== Exercise requirements ==
Once you reach the line that holds "- The finer" in the listing below, output it and every line after it through the line that holds "was half right.**", word for word.
(Input data Opens)
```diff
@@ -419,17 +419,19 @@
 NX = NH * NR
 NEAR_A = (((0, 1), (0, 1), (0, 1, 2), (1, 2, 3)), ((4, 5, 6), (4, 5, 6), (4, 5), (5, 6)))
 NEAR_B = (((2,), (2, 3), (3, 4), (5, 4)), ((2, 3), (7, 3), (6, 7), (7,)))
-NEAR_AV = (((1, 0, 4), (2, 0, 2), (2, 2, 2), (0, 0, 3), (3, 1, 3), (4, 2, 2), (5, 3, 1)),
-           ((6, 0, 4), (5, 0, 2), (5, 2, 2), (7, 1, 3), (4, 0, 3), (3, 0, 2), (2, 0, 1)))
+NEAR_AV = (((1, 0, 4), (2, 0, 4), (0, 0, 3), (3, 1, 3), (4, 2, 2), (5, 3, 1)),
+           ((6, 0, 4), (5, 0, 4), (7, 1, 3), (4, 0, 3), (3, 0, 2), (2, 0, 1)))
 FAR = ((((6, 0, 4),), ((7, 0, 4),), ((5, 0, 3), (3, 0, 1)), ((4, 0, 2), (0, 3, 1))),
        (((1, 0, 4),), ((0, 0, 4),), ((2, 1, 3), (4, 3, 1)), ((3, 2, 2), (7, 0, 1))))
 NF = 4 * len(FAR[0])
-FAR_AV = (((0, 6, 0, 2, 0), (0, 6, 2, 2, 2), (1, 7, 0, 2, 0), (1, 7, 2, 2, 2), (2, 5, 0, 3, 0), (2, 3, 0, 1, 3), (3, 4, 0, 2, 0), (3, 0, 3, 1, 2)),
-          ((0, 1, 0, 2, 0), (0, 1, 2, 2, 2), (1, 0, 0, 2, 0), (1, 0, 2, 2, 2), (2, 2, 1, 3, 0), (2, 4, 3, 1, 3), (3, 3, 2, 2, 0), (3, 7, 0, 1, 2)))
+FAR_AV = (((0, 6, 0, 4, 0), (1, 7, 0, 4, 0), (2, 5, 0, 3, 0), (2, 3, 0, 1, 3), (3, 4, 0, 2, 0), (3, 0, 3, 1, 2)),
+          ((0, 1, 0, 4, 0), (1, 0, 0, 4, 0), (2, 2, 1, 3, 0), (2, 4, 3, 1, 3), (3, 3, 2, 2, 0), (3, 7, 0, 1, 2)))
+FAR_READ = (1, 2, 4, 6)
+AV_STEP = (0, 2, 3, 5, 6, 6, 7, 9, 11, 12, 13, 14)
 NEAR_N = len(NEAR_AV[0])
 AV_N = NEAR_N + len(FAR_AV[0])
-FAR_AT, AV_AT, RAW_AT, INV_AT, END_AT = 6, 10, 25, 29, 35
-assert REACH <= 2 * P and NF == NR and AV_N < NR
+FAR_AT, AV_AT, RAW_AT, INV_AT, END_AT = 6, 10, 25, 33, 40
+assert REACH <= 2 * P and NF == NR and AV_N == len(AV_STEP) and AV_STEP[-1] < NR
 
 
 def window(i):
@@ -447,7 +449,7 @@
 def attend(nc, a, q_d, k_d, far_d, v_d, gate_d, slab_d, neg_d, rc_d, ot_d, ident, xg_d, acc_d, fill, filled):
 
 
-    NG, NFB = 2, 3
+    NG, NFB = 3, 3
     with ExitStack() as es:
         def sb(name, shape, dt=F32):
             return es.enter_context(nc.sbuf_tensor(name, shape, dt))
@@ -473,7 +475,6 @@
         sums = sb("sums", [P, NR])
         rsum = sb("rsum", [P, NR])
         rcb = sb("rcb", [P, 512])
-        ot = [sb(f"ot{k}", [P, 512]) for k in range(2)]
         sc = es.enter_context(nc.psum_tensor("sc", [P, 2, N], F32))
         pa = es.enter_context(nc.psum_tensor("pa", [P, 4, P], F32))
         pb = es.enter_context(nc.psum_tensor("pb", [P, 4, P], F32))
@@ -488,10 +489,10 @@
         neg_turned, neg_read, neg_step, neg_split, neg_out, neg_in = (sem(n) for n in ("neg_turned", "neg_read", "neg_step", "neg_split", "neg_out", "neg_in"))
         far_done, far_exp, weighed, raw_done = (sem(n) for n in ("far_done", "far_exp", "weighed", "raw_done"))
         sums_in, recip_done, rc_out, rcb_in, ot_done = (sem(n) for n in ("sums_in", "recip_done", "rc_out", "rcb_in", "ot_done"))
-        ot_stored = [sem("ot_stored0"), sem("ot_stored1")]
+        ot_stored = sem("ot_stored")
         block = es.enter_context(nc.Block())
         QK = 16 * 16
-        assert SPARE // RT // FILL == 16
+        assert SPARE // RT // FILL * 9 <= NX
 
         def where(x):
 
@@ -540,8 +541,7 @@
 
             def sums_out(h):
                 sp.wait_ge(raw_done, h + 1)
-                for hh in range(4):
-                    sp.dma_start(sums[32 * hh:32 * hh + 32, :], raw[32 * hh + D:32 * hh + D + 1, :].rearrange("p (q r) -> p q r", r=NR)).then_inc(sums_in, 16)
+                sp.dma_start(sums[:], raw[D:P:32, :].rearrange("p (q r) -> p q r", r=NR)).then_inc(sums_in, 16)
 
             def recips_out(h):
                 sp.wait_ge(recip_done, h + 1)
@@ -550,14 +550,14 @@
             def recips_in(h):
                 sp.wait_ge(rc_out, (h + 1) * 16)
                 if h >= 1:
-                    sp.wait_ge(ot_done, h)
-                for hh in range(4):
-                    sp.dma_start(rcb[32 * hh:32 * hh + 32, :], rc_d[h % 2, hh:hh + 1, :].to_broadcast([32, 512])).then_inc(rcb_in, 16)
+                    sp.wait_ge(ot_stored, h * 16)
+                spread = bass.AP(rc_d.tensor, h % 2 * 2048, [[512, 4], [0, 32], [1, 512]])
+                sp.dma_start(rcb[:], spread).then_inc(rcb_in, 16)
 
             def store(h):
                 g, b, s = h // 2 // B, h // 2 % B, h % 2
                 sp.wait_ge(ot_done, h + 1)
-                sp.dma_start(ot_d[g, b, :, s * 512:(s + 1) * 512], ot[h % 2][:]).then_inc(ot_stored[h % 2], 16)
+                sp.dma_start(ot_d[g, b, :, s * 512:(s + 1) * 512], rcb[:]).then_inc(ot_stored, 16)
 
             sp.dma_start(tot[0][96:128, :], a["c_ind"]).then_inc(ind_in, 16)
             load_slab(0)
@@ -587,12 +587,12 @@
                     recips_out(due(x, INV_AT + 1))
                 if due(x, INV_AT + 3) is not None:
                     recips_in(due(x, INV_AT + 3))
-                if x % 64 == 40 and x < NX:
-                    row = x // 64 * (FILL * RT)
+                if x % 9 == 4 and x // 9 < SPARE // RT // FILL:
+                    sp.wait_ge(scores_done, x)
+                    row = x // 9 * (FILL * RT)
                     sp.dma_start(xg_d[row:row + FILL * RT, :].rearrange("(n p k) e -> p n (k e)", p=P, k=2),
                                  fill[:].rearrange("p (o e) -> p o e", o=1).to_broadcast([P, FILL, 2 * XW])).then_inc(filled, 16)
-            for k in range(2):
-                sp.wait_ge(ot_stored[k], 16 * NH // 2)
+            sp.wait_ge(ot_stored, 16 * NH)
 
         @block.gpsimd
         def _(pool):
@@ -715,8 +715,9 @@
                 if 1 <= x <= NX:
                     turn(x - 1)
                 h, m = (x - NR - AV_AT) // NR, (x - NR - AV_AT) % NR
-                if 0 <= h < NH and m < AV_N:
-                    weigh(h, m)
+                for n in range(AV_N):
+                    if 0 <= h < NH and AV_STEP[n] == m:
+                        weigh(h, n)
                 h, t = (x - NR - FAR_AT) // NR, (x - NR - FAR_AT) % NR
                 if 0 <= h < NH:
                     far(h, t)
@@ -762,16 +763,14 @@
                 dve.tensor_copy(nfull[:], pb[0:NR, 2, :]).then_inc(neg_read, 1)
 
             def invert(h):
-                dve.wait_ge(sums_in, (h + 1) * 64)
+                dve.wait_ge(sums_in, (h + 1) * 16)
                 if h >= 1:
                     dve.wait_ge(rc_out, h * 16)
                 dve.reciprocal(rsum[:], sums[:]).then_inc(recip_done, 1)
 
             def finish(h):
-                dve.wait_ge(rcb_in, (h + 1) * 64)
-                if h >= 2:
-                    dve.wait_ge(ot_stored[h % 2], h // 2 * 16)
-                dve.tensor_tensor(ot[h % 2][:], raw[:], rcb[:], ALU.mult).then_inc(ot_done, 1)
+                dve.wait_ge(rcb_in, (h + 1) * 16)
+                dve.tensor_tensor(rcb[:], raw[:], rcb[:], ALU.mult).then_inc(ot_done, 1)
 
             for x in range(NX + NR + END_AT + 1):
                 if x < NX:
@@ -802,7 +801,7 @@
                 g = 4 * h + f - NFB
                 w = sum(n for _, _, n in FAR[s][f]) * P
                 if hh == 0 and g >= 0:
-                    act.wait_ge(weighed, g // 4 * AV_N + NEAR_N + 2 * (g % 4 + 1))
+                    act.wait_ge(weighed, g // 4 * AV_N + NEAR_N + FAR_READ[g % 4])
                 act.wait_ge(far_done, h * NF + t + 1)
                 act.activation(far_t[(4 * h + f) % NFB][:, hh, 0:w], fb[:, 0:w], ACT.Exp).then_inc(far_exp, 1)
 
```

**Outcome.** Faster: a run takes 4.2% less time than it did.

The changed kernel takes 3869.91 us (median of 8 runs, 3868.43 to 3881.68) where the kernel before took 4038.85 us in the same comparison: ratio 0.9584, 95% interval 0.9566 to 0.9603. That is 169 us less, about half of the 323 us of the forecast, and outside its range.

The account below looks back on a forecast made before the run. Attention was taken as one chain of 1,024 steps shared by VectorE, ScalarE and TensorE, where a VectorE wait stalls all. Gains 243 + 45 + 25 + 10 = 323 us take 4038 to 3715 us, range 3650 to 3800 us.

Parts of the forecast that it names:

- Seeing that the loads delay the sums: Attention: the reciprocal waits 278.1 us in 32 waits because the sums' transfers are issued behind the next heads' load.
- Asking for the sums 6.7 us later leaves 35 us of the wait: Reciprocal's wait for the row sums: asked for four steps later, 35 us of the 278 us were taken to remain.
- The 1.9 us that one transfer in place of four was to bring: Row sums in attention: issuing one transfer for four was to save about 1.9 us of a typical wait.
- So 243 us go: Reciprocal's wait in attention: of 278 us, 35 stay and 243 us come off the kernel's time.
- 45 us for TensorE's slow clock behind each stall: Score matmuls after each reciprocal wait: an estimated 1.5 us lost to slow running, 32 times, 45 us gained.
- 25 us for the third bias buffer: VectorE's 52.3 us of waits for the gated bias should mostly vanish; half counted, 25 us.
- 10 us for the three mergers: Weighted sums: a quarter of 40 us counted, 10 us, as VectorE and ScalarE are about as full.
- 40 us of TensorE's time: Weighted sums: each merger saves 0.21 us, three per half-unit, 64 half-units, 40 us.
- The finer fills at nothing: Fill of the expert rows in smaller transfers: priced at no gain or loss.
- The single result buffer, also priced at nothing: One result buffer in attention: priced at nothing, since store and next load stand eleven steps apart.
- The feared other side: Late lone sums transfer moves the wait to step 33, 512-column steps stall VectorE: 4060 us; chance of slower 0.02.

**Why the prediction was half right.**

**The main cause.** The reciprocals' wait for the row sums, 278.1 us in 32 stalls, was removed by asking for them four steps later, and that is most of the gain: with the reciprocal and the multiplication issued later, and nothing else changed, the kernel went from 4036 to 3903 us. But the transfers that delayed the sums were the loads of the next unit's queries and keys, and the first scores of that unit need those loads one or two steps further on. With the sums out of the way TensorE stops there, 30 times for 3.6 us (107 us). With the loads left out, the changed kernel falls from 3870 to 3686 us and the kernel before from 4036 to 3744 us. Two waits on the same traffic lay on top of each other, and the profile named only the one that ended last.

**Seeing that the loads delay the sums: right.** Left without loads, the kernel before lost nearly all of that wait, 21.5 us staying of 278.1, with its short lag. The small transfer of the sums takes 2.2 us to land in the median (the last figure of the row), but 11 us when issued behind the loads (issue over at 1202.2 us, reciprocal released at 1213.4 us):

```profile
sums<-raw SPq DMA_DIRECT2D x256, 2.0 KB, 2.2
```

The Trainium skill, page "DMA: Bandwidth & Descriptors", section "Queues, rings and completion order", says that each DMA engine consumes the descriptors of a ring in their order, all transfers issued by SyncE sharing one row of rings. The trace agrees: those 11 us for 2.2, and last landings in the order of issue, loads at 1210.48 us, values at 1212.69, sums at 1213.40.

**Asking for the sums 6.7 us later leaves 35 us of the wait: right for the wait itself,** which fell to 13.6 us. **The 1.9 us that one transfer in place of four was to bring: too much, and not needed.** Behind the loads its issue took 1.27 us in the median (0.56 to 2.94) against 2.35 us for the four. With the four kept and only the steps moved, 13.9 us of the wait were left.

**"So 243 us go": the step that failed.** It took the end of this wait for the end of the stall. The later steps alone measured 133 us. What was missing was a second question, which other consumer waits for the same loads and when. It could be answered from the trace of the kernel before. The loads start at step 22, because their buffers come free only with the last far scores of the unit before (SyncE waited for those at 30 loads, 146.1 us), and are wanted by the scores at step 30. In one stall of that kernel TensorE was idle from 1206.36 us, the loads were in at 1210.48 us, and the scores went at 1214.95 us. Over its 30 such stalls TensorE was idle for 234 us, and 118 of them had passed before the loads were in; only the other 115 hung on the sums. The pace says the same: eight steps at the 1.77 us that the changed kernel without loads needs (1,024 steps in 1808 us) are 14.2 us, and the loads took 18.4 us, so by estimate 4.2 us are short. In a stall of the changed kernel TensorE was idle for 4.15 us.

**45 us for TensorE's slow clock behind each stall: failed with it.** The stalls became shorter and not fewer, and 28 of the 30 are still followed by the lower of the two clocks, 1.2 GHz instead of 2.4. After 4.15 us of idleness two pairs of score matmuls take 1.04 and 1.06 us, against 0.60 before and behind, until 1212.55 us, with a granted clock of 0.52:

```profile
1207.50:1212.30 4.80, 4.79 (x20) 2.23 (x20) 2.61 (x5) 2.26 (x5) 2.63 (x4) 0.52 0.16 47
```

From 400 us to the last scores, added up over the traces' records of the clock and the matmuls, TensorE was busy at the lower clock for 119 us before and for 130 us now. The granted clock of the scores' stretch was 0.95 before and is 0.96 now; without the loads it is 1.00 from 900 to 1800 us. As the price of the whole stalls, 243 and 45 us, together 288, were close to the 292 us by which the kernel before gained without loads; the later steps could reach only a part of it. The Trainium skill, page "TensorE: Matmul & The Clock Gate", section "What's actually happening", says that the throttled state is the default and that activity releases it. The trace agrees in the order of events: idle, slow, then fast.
(Input data Closes)
== Written reply ==
- The finer fills at nothing: Fill of the expert rows in smaller transfers: priced at no gain or loss.
- The single result buffer, also priced at nothing: One result buffer in attention: priced at nothing, since store and next load stand eleven steps apart.
- The feared other side: Late lone sums transfer moves the wait to step 33, 512-column steps stall VectorE: 4060 us; chance of slower 0.02.

**Why the prediction was half right.**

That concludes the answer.